Vendedores ofertam energia com descontos acima no normal como forma de evitar risco de inadimplência no MCP
Mauricio Godoi, da Agência CanalEnergia, de São Paulo, Mercado Livre
11/04/2014
O momento de incerteza no mercado elétrico está se refletindo no preço da energia negociada no mercado livre. Apesar do valor do Preço de Liquidação das Diferenças estar no teto estabelecido pela Agência Nacional de Energia Elétrica, a negociação vem apresentando deságios que podem alcançar a casa de R$ 50 por MWh.

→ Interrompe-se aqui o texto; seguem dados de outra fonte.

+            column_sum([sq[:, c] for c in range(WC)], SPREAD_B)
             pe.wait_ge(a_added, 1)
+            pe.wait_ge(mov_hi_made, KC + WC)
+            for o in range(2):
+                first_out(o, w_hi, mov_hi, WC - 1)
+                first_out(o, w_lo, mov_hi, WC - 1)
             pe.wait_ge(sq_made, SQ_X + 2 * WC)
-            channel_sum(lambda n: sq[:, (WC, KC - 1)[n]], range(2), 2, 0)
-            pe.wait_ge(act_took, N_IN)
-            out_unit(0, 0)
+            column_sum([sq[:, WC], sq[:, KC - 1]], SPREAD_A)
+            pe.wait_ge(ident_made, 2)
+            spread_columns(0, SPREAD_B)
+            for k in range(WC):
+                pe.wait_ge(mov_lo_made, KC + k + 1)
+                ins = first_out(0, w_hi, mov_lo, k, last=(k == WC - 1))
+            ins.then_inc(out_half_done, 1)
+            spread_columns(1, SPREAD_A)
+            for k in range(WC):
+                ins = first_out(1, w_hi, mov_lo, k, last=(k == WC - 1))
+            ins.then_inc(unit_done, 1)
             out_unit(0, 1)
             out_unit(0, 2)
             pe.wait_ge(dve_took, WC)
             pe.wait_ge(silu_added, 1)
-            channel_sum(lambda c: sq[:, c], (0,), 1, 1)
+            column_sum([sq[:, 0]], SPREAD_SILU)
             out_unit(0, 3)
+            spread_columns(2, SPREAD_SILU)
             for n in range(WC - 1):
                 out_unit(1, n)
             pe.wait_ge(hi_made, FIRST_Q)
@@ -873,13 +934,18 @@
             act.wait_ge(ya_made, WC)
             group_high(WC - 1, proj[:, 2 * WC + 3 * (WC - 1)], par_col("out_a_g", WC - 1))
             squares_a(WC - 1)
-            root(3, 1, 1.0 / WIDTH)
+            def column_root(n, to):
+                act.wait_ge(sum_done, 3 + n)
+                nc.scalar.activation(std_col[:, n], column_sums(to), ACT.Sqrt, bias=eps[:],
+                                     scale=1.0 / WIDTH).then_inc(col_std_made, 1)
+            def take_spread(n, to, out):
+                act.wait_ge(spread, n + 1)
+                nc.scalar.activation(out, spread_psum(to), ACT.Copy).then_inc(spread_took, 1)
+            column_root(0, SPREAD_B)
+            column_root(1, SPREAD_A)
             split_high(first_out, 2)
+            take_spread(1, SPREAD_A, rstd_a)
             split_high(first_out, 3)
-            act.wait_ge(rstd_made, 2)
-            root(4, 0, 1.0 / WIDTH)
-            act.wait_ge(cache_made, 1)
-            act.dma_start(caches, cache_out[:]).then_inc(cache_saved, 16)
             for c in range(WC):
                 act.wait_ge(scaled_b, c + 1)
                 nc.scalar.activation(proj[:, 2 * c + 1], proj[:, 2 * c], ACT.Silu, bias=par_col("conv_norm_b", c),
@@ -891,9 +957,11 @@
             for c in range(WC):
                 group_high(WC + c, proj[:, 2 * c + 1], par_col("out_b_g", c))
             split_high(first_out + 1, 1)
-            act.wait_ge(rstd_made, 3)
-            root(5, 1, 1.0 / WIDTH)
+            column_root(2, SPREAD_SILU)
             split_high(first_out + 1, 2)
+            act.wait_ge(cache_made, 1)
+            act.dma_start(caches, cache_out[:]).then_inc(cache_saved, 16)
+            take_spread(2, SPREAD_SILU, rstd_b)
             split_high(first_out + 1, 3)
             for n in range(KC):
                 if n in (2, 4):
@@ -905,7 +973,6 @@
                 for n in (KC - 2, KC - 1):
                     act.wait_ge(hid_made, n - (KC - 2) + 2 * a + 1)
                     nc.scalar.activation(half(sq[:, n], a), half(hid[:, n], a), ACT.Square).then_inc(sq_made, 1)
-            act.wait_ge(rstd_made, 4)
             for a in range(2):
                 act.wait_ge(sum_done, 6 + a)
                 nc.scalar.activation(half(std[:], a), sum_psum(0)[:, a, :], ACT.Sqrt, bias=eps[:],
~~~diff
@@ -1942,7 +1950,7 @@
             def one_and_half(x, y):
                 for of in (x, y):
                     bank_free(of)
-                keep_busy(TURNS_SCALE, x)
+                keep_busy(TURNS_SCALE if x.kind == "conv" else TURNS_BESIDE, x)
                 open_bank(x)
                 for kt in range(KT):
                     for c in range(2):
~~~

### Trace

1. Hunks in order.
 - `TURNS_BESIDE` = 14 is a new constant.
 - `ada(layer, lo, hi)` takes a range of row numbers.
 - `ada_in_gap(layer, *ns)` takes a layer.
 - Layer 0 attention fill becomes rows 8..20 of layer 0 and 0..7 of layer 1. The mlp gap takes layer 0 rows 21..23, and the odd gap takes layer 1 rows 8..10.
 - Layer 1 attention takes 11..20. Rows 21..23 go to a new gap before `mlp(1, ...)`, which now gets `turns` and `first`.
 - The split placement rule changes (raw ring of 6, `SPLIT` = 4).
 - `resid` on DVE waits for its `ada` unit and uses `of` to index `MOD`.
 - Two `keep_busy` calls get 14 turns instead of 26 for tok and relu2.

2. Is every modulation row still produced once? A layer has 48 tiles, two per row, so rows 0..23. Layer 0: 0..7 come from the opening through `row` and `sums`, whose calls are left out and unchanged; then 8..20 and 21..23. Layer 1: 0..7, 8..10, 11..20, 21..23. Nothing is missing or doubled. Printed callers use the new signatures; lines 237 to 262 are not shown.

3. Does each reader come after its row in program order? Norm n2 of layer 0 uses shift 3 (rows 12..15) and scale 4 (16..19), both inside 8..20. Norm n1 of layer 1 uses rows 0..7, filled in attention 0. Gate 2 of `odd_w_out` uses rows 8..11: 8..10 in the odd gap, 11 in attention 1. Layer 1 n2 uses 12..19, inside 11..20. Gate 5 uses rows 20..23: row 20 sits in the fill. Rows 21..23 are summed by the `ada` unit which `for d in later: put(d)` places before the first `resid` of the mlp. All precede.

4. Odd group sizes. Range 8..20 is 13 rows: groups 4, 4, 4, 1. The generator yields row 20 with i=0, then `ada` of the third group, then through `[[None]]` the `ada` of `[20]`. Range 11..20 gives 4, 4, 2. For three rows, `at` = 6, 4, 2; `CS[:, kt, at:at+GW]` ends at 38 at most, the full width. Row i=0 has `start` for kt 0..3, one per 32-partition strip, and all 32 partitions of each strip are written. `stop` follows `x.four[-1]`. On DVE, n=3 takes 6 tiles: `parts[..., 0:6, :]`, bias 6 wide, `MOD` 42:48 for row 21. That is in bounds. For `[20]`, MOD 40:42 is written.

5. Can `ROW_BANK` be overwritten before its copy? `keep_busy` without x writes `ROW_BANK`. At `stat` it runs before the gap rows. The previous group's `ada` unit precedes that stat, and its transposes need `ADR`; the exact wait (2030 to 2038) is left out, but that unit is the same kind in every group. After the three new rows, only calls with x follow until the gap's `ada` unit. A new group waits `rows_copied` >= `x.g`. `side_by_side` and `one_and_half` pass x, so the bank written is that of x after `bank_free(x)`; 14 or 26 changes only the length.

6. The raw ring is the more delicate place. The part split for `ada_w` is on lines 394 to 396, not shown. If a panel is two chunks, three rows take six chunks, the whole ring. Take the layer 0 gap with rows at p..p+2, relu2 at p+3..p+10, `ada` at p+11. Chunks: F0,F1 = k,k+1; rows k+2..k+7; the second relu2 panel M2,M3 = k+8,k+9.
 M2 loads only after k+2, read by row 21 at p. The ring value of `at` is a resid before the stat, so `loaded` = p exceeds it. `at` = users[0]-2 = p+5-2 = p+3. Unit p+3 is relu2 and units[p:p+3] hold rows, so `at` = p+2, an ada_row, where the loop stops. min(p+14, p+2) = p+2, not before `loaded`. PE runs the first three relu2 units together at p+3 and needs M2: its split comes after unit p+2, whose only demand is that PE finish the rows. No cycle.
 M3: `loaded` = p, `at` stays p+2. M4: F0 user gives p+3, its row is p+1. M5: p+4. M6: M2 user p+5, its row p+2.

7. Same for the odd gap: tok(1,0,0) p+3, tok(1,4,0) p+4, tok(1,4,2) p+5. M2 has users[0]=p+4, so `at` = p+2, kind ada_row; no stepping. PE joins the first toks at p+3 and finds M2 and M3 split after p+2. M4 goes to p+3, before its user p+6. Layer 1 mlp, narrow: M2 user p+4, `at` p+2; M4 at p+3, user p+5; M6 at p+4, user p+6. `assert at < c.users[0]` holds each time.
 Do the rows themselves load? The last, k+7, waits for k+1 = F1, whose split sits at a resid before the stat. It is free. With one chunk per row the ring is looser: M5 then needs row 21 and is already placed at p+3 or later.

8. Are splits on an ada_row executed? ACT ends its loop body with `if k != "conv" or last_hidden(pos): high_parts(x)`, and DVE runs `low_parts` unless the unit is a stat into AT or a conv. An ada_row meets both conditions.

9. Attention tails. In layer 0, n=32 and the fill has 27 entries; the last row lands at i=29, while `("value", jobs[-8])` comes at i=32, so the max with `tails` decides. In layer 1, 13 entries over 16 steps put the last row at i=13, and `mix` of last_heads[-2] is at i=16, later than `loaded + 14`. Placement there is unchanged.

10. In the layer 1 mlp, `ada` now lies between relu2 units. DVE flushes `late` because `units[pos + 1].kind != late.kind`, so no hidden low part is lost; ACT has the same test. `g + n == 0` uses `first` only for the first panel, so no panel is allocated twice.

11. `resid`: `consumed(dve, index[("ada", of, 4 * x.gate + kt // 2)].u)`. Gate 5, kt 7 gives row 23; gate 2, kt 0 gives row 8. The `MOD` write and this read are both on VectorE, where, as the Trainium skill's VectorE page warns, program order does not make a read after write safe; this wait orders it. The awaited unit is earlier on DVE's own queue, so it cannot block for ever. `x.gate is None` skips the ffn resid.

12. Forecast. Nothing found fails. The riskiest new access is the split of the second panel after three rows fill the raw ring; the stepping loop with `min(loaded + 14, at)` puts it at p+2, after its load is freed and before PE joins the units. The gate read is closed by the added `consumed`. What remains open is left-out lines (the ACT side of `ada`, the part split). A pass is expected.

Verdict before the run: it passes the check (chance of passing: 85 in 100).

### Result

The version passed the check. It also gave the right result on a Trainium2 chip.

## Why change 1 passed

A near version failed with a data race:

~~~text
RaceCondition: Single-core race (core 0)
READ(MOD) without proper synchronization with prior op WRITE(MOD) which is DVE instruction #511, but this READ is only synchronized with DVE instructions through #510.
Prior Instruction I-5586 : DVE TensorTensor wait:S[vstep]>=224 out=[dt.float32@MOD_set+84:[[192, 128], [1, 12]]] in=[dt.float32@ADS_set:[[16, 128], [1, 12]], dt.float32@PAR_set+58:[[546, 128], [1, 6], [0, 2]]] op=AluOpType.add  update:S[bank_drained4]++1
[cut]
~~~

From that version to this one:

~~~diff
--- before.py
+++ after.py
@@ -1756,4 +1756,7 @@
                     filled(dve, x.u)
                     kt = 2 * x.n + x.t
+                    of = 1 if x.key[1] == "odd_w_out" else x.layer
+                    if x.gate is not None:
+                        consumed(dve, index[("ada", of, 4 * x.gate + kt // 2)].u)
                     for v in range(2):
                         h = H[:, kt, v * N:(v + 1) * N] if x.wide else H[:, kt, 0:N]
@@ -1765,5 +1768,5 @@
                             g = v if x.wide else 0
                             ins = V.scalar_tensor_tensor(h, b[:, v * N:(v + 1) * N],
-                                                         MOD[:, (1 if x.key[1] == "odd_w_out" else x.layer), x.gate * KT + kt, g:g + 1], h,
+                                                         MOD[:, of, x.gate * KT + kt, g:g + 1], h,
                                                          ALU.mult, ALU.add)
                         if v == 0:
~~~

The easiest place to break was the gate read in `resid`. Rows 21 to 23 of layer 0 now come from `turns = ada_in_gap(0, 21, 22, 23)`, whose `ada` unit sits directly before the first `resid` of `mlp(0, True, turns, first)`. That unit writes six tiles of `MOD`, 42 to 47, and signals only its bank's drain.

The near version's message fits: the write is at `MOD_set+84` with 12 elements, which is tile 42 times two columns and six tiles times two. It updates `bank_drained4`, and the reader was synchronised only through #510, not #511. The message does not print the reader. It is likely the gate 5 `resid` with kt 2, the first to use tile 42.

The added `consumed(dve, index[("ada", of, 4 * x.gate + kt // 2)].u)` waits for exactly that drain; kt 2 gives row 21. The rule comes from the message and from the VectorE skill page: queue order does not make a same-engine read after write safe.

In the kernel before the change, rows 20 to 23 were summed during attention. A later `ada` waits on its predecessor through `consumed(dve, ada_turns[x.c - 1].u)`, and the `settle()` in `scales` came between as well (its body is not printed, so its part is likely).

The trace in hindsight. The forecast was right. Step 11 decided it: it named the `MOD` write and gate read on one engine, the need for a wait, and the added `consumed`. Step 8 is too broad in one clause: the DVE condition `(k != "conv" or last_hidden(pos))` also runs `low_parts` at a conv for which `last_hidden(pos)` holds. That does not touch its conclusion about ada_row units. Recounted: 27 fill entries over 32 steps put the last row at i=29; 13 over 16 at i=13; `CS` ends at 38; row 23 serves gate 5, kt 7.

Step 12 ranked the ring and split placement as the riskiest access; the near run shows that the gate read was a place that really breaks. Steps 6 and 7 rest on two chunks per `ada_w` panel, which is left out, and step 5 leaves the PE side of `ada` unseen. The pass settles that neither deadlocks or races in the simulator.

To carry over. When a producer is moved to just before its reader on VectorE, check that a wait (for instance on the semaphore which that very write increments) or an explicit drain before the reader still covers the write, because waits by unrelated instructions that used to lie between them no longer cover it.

De acordo com a análise do presidente da Sol Energia, Paulo Cezar Tavares, esse fator reflete a dúvida do mercado quanto a inadimplência do setor. Ele utilizou os dados mais recentes publicados pelo Balcão Brasileiro de Comercialização de Energia (BBCE), onde a empresa que preside é uma das sócias.
Em sua apresentação no seminário sobre comercialização de energia elétrica, em São Paulo, ele citou que o deságio normal ficaria em um patamar de R$ 4 a R$ 6 por MWh ao se utilizar o CDI como parâmetro de custo financeiro. Contudo, esse pico de deságios tem relação direta com a incerteza do mercado onde os vendedores preferem dar um desconto sobre o valor da energia no MCP ao invés de ficar exposto ao risco da inadimplência do mercado.

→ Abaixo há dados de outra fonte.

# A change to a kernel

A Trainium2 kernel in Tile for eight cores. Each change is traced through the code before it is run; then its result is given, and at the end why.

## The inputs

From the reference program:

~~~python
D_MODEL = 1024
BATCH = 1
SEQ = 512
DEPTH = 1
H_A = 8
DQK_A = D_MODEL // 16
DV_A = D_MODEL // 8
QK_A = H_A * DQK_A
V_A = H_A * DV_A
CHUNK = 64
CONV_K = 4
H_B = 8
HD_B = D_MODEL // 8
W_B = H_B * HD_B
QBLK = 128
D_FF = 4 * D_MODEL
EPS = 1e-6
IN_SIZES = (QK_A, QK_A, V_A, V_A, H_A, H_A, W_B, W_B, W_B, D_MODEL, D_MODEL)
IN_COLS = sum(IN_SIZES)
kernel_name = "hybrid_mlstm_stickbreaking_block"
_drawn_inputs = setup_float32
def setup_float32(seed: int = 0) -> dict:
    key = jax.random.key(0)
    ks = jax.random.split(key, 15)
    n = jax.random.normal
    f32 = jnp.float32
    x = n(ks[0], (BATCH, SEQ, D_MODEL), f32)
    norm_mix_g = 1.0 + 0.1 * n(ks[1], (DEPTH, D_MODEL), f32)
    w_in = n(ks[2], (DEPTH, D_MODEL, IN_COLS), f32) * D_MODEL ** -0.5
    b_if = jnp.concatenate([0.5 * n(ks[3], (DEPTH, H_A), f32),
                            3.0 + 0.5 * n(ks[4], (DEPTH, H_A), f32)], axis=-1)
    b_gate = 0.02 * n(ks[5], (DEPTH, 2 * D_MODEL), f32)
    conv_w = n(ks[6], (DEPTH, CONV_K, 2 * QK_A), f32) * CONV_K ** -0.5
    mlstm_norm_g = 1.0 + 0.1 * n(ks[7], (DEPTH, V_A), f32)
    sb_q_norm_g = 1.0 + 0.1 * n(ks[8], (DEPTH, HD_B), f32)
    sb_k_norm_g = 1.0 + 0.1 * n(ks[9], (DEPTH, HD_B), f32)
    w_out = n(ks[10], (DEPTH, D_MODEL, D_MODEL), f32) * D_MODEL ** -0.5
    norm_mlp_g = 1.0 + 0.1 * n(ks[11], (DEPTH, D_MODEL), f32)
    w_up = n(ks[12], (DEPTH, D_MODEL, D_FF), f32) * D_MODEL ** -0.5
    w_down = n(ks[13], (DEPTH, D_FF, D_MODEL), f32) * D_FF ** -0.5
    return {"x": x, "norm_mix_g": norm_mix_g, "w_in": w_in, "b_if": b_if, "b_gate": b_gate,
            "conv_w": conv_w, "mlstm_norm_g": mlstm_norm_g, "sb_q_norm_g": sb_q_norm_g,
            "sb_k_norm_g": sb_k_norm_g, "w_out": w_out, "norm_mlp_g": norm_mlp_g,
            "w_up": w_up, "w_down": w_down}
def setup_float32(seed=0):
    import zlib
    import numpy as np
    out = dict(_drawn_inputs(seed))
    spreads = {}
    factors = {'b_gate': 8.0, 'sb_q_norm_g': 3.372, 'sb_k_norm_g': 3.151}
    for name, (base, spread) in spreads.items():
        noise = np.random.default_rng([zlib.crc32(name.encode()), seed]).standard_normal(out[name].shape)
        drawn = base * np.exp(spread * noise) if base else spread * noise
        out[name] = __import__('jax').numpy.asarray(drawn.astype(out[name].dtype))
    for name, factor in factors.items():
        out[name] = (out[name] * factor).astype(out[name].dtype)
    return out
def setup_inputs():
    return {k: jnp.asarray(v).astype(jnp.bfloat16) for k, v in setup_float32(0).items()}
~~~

Tavares se mostrou crítico ao momento pelo qual passa o setor elétrico. Para ele, esta é a pior crise que passamos na história do país. "Eu nunca vi o setor tão desorganizado", disparou. Entre os fatores que destacou estão desde a lei 12.783, a falta de isonomia entre o ACR e ACL quanto a destinação das cotas de energia, a adoção e as regras que serão implementadas pela portaria 455, a CNPE 03 e a consequente judicialização que se tem visto. Segundo ele, a 455 também levará à busca pelo Judiciário para manter as regras dos contratos existentes no ACL.